Proteins are macromolecular substances formed by the polymerization of thousands of amino acids. The structural complexity of proteins can be easier analyzed by dividing the level of organization into other four levels. Firstly, the primary structure is represented by the amino acid sequence, secondary structure is represented by the regular disposition of amino acids from the primary structure, tertiary structure is the three-dimensional alignment of polypeptide chains and quaternary structure represents the final conformation of the protein. After their final structure, proteins can be classified into globular proteins and fibril proteins. The class of fibril proteins includes two well-known proteins: collagen and elastin.
Collagen has a high rate in the human body. The molecule is elongated, rigid. The structure of the collagen is represented by three polypeptide chains, also named alpha-chains; twisted one around the other forming a triple-helix. The organization of the molecules depends on the type of tissue the molecules form. In some tissues, collagen has a jelly like aspect and has the role to sustain the structure of the tissue (for example we have the vitreous body, which fills the space between the lens and the retina, and the extra cellular matrix). In other tissues, the collagen is arranged in bundles of parallel fibrin which gives a high resistance to the tissue. Therefore, collagen can be easily classified after its function and it's localization in the body into more types:
- Fibril collagen which is organized in fibrils. It enters into the consistence of skin, bones, tendons, blood vessels, cornea, cartilages, intervertebral discs and vitreous body.

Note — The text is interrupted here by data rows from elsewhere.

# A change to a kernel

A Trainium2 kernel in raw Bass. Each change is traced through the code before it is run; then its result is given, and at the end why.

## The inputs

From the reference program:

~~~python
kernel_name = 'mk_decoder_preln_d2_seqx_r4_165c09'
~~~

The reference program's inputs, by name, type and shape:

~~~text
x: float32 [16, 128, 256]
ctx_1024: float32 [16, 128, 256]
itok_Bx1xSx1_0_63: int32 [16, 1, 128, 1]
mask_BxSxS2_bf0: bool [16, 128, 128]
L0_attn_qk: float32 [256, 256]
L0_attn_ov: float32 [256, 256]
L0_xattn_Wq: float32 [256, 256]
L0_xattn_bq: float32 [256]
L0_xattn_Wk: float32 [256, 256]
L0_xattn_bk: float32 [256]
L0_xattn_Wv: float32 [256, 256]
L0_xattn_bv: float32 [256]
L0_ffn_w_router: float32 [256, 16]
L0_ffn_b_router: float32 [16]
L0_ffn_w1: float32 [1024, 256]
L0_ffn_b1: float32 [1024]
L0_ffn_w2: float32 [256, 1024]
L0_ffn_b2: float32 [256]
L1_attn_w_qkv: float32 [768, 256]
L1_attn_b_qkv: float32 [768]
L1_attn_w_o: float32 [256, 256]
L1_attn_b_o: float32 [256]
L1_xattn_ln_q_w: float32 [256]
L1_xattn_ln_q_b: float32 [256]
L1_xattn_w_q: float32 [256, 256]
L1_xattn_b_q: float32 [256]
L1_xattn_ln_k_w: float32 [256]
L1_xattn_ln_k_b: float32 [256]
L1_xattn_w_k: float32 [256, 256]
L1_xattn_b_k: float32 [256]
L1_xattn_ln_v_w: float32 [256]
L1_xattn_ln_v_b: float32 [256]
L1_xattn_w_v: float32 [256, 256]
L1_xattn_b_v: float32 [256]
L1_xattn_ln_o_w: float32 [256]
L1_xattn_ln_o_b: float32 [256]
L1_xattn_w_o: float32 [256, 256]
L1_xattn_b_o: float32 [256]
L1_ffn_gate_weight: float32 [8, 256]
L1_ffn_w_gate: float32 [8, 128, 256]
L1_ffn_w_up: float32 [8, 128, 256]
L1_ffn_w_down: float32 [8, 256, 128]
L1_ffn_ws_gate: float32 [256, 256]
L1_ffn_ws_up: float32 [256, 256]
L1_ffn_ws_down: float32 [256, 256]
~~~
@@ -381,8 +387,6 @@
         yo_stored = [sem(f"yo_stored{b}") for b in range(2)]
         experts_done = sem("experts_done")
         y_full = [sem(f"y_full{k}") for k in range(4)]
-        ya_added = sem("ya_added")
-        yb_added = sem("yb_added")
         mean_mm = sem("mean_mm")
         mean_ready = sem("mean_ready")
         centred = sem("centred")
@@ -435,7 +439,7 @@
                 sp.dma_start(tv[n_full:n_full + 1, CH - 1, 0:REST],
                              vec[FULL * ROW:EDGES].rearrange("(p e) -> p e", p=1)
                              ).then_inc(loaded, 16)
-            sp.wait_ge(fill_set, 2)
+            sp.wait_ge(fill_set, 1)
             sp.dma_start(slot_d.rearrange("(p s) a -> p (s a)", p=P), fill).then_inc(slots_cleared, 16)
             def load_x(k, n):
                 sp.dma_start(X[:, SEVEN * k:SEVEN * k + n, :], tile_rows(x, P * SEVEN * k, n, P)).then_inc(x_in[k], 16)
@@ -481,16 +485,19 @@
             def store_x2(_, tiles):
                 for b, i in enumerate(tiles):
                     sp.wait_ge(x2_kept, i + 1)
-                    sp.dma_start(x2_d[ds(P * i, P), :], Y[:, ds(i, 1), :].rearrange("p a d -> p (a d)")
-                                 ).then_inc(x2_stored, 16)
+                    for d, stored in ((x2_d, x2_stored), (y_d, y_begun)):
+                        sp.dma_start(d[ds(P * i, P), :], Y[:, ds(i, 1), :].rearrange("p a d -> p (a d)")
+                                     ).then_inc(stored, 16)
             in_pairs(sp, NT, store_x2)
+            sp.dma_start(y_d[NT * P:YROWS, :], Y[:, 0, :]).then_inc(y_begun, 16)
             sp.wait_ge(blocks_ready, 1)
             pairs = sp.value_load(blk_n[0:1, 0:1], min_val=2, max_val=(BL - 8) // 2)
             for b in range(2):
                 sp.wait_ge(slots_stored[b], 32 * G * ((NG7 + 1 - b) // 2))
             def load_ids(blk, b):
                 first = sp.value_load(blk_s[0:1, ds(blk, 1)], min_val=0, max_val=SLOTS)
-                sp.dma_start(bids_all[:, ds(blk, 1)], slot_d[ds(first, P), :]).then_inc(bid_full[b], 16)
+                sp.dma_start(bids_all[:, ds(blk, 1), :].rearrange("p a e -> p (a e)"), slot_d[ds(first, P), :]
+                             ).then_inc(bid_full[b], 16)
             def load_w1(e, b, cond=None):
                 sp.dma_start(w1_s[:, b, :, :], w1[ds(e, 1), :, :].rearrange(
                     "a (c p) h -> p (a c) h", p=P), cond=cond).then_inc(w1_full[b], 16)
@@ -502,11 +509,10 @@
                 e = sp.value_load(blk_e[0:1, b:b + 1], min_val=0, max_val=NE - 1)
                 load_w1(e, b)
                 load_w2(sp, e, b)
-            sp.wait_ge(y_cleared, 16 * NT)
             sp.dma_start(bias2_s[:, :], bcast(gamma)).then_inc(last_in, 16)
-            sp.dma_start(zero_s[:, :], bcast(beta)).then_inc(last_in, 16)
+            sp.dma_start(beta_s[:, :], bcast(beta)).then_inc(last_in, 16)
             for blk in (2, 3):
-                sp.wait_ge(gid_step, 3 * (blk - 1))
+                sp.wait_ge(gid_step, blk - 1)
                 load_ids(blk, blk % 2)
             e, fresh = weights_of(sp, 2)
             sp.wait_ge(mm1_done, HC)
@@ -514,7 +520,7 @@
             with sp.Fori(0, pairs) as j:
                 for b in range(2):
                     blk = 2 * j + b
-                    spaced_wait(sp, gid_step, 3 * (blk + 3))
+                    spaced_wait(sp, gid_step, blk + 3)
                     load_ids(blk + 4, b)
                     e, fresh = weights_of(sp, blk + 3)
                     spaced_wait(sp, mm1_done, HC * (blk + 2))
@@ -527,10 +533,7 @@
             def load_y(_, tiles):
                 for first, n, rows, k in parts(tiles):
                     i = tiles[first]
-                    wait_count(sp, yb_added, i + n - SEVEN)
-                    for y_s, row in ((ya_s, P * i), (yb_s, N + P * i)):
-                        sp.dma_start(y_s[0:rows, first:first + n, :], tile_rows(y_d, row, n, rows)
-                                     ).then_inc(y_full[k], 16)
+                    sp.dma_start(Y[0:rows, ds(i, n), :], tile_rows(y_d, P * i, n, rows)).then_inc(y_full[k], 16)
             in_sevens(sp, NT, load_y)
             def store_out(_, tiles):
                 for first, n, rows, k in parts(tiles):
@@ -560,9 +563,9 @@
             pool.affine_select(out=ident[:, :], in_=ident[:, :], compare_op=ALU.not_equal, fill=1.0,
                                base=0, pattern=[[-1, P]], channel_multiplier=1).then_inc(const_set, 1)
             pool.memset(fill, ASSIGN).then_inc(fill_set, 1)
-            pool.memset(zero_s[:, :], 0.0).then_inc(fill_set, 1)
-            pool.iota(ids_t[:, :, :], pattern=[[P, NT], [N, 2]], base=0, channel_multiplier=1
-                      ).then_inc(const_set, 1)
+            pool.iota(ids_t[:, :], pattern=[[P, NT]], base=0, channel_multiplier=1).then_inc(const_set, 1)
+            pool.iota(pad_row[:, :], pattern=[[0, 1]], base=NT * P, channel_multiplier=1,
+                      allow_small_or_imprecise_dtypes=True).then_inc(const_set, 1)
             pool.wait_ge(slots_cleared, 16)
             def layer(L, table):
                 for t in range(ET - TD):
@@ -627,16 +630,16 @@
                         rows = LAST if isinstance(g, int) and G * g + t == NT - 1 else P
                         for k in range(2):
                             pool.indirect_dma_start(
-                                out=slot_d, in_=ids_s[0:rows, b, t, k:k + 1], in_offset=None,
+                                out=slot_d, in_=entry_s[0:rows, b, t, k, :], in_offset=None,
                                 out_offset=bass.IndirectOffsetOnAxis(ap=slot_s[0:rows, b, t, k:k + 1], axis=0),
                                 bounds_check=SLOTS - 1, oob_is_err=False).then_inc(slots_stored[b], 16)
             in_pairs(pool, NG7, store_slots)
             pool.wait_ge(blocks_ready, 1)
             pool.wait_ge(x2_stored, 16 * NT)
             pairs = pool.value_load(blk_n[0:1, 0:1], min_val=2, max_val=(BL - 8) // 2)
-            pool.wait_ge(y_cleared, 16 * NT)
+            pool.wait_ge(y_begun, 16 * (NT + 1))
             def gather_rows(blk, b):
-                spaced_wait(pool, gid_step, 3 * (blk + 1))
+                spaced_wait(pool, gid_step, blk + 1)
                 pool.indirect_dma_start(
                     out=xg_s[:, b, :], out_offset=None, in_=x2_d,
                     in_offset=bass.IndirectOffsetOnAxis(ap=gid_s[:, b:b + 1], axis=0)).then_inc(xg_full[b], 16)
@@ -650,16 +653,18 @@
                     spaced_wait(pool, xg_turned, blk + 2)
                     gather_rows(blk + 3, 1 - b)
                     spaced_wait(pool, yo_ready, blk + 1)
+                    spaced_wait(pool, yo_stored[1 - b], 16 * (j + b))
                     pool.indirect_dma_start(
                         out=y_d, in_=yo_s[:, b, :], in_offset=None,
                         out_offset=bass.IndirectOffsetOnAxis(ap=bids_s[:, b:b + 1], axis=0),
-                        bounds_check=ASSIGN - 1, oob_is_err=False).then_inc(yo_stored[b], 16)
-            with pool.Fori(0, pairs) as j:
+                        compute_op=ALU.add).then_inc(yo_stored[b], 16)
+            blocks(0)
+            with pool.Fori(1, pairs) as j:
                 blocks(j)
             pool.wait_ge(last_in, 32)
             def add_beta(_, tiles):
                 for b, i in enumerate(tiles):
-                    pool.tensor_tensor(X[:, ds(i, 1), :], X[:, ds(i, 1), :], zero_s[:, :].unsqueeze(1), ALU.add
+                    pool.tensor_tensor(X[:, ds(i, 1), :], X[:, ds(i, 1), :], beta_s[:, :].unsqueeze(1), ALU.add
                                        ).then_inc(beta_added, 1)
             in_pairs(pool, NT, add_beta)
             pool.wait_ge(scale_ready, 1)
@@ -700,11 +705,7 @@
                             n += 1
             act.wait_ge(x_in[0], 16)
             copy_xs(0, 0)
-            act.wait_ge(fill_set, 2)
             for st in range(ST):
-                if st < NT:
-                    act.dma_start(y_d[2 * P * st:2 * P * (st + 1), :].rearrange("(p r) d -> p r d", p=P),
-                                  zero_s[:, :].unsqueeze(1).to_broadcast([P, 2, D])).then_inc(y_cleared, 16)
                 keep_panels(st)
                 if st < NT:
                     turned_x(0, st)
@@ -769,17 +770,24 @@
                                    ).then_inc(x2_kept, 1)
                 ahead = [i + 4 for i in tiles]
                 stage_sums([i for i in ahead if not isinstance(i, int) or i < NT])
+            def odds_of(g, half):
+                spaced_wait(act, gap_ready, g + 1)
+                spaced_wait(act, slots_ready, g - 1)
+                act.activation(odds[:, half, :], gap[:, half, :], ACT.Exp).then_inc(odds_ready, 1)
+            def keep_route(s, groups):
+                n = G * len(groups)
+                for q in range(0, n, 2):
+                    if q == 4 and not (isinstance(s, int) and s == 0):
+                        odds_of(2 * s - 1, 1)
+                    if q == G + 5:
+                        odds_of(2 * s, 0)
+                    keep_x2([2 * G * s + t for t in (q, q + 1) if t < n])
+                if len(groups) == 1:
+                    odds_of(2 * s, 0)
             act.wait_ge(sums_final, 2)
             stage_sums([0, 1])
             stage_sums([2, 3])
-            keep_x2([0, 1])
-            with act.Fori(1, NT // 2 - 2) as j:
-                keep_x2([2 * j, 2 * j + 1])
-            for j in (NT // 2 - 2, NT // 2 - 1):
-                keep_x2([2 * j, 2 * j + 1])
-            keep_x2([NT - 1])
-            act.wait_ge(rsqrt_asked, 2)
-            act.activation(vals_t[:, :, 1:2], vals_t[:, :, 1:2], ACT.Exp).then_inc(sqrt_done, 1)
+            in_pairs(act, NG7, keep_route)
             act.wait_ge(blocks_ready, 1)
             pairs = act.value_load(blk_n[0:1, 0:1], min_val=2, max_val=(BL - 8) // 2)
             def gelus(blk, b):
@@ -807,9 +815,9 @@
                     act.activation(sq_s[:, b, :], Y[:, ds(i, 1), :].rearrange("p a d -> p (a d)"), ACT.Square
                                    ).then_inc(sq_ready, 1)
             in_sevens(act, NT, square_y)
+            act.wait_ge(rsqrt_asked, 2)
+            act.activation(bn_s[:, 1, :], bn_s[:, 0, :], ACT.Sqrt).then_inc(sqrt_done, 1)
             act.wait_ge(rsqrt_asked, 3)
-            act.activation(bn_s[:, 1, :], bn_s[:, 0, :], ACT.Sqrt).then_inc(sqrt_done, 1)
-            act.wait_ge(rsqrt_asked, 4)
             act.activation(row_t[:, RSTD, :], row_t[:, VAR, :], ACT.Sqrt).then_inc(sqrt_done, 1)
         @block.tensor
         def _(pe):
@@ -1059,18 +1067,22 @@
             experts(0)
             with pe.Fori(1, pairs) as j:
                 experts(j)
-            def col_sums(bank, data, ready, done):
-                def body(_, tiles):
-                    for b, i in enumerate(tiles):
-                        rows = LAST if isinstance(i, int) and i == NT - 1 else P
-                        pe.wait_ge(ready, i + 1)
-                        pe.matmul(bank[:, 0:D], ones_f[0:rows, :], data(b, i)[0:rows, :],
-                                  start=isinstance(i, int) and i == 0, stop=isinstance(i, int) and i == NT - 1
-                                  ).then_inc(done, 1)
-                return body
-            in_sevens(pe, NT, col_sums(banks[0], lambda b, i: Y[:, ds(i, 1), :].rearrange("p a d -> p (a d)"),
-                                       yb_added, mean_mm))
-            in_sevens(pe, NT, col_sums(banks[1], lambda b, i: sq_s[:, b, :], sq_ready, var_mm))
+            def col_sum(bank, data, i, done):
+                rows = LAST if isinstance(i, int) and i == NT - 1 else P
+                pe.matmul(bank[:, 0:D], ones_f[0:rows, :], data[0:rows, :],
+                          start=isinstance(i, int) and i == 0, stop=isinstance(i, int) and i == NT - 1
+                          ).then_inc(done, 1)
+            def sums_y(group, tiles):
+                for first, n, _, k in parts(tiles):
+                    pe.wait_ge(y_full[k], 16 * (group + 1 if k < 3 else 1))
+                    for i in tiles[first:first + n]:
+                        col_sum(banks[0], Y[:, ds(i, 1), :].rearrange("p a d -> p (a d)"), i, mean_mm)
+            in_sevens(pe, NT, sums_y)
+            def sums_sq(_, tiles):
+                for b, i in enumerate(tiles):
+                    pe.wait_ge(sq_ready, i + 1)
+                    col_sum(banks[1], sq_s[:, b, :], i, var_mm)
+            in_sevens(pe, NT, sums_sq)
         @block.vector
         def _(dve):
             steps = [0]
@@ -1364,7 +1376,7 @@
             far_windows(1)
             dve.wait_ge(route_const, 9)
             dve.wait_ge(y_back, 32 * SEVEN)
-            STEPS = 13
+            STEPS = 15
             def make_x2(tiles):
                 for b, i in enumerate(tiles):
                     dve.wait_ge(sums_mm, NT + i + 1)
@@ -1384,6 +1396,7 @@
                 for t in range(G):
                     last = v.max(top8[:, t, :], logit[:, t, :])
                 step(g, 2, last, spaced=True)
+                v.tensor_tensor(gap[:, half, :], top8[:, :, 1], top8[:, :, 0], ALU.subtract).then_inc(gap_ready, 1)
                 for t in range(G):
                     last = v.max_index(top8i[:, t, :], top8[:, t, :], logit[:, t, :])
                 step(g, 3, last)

- Reticular collagen which forms networks. It enters into the consistence of basal membrane and structures found beneath the epithelium.
Genetic diseases of the collagen molecule are manifested by the incapacity of the collagen to form normal fibers. This fact leads to the loss of flexible resistance of diverse tissues. Ehlers-Danlos syndrome (named after two doctors: Edvard Ehlers from Denmark and Henri-Alexandre Danlos from France) is an example of this type of genetic mutation which affects blood vessels, skin and joints. People with EDS have a very high flexibility, vulnerability to chest infections, low muscle tone, clearly visible veins, and are predisposed to mouth ulcers.
Unlike collagen which forms strong fibers, elastin is a protein with similar properties to the pneumatic tire. Elastic fibers, formed by elastin microfilaments and glycoprotein enter into the structure of the lungs, the great blood vessels wall and elastic ligaments. These fibers can be stretched but always return to their normal length. Elastin is an insoluble protean polymer synthesized from tropoelastin, which is a linear polypeptide formed by about seven hundred amino acids with small and nonpolar molecule (like glycine, alanine and valine). Elastin is also rich in proline and lisine. It contains a small amount of hydroxyproline. Tropoelastin is secreted by cells form extra cellular space. Here, in the extra cellular space, elastin interacts with specific glycoproteins, like fibrin. Glycoproteins form a supportive frame for elastin molecules.
Genetic mutations of fibril may cause the apparition of the Marfan syndrome (name given by Antoine Marfan, a French pediatrician), a disease of the conjunctive tissue, which causes structural abnormalities of the skeletal system, ocular abnormalities and cardiovascular abnormalities. People with Marfan syndrome present very long fingers, high waist and long upper limbs.